*** Opening of Provided records ***

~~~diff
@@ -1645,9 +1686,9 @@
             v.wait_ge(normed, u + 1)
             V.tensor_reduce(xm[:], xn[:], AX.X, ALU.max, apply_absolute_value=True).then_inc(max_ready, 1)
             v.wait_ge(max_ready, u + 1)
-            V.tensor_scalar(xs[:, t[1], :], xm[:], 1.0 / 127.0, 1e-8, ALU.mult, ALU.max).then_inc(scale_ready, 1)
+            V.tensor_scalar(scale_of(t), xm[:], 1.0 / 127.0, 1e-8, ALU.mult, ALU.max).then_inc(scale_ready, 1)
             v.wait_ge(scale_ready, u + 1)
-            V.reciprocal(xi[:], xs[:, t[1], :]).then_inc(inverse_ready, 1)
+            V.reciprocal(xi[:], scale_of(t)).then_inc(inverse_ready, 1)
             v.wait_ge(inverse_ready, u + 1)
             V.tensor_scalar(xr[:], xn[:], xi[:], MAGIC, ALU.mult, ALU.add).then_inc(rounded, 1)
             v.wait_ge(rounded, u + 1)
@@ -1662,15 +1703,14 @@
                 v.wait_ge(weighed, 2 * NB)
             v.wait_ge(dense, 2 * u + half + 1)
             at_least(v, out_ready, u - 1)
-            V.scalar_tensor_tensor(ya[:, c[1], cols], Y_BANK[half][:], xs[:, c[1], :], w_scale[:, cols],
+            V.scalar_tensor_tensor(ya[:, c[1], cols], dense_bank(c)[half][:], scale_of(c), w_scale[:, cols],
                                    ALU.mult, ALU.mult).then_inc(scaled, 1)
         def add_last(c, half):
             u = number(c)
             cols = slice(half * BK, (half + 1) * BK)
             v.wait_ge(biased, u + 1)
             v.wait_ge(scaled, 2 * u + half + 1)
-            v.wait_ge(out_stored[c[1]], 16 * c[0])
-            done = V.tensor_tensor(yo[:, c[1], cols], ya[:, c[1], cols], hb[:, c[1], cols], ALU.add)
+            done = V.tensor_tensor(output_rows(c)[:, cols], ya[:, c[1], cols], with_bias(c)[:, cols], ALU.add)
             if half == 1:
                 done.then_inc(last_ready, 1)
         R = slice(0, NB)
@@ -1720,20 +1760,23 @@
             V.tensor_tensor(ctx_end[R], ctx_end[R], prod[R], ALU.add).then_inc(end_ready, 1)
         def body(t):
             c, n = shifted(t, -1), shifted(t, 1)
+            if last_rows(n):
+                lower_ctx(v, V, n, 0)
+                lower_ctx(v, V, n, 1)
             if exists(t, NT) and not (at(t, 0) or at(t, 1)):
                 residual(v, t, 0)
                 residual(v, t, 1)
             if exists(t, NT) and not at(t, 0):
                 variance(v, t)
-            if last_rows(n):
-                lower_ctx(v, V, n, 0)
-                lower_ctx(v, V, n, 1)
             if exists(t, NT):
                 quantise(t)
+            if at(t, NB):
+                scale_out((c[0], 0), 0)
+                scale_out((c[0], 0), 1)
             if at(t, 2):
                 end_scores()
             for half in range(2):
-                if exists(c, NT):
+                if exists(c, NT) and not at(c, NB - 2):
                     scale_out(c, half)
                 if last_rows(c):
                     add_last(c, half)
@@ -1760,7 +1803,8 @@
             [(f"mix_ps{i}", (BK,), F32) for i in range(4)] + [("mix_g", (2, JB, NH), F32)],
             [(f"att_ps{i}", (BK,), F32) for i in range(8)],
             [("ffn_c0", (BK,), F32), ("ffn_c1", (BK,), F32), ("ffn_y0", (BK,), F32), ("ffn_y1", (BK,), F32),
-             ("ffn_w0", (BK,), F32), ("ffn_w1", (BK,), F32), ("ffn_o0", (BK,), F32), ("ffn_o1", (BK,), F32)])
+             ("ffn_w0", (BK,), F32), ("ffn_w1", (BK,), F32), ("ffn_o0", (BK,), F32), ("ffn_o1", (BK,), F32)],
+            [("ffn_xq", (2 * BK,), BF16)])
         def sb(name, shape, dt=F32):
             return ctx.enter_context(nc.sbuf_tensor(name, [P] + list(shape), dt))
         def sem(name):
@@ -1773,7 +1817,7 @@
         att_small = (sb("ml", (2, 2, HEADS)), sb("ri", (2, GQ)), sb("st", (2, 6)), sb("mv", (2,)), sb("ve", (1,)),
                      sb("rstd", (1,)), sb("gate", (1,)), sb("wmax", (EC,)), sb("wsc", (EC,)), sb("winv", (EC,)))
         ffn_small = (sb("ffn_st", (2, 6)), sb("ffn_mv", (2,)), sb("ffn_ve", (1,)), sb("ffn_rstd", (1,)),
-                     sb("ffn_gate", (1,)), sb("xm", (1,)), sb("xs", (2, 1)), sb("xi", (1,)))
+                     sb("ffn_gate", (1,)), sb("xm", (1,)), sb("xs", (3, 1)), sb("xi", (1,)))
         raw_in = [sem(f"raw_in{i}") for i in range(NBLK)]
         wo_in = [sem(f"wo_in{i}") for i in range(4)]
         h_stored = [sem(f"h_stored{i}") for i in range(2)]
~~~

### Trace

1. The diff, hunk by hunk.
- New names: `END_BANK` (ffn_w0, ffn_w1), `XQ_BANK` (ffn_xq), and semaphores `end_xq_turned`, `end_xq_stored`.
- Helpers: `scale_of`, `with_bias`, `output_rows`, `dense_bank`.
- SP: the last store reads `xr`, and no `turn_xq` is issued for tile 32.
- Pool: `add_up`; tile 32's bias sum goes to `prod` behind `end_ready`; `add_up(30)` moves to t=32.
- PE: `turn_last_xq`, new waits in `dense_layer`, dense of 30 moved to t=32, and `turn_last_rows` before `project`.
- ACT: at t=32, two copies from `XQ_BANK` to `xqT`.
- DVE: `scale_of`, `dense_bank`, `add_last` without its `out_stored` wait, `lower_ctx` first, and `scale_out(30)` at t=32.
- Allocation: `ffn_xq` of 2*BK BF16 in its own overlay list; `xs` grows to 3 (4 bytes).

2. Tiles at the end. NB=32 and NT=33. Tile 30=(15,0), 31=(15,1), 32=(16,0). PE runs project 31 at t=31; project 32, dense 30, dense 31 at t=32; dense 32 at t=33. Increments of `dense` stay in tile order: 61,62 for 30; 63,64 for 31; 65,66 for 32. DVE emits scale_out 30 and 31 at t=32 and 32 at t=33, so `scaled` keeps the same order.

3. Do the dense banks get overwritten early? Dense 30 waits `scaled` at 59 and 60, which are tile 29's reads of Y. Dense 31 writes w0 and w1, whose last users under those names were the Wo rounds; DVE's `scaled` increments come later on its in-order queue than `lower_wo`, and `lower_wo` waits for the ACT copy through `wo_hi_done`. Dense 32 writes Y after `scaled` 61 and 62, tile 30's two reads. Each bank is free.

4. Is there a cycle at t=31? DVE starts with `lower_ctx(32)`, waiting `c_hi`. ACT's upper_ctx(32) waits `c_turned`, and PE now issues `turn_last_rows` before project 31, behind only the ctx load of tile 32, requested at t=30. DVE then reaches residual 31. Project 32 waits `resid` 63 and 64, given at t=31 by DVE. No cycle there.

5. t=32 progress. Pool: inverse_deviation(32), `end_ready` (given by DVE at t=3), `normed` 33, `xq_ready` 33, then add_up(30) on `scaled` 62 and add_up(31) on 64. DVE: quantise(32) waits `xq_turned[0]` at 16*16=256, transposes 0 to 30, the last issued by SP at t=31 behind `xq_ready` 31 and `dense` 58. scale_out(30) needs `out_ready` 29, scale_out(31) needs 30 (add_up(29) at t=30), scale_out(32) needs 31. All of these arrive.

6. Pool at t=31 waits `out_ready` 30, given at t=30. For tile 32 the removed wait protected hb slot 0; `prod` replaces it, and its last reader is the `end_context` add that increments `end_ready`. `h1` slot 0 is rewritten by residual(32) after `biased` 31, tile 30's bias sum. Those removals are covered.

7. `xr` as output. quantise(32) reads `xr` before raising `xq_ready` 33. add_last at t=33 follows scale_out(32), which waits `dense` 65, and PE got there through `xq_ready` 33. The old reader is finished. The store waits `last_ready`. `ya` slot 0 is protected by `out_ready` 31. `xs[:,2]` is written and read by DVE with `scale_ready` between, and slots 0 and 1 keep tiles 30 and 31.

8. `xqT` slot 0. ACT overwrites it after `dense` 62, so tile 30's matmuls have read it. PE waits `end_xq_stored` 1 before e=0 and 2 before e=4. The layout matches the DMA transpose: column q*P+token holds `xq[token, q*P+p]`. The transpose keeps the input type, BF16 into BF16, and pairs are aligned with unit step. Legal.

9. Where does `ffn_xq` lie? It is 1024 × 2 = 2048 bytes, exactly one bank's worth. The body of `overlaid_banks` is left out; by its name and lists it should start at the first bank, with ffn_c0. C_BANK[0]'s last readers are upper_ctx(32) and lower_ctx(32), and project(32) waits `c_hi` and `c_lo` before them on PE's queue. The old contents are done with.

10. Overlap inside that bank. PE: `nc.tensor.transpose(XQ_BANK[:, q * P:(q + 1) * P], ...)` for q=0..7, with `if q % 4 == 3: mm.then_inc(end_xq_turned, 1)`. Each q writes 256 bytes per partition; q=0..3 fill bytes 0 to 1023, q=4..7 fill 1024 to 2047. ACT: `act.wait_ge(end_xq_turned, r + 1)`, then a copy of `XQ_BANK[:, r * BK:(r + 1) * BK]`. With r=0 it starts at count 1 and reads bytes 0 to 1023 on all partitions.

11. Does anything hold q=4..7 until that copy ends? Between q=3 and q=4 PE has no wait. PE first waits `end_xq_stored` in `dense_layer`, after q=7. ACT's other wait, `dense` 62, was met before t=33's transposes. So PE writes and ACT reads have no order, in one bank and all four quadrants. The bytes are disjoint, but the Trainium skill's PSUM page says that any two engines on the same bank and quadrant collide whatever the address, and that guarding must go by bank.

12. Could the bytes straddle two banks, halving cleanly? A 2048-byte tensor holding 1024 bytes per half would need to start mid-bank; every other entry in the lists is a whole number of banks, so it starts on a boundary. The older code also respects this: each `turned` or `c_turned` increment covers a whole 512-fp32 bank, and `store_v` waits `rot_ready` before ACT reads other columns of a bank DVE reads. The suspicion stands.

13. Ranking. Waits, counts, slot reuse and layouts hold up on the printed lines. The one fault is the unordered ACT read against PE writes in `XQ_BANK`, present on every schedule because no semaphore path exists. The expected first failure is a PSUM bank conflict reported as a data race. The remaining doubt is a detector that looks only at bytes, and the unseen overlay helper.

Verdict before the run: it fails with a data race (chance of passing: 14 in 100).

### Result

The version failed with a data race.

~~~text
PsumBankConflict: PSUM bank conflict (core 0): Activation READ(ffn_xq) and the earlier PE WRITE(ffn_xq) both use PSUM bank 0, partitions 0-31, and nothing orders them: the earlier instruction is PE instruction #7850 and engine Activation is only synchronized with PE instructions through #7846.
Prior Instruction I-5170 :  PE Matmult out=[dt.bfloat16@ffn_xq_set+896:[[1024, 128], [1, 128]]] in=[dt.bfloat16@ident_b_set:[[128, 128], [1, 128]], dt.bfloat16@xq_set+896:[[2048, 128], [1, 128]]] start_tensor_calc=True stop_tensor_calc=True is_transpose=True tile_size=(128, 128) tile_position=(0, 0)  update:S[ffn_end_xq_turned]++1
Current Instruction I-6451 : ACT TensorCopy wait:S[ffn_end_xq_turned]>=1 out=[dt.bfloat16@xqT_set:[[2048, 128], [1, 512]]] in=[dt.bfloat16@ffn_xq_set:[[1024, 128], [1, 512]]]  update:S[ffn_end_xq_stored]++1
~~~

*** Close of Provided records ***

* **Problem details**
Note every line above where the string "overlay" shows up, and copy those lines.

* **Answer box**
- Allocation: `ffn_xq` of 2*BK BF16 in its own overlay list; `xs` grows to 3 (4 bytes).
13. Ranking. Waits, counts, slot reuse and layouts hold up on the printed lines. The one fault is the unordered ACT read against PE writes in `XQ_BANK`, present on every schedule because no semaphore path exists. The expected first failure is a PSUM bank conflict reported as a data race. The remaining doubt is a detector that looks only at bytes, and the unseen overlay helper.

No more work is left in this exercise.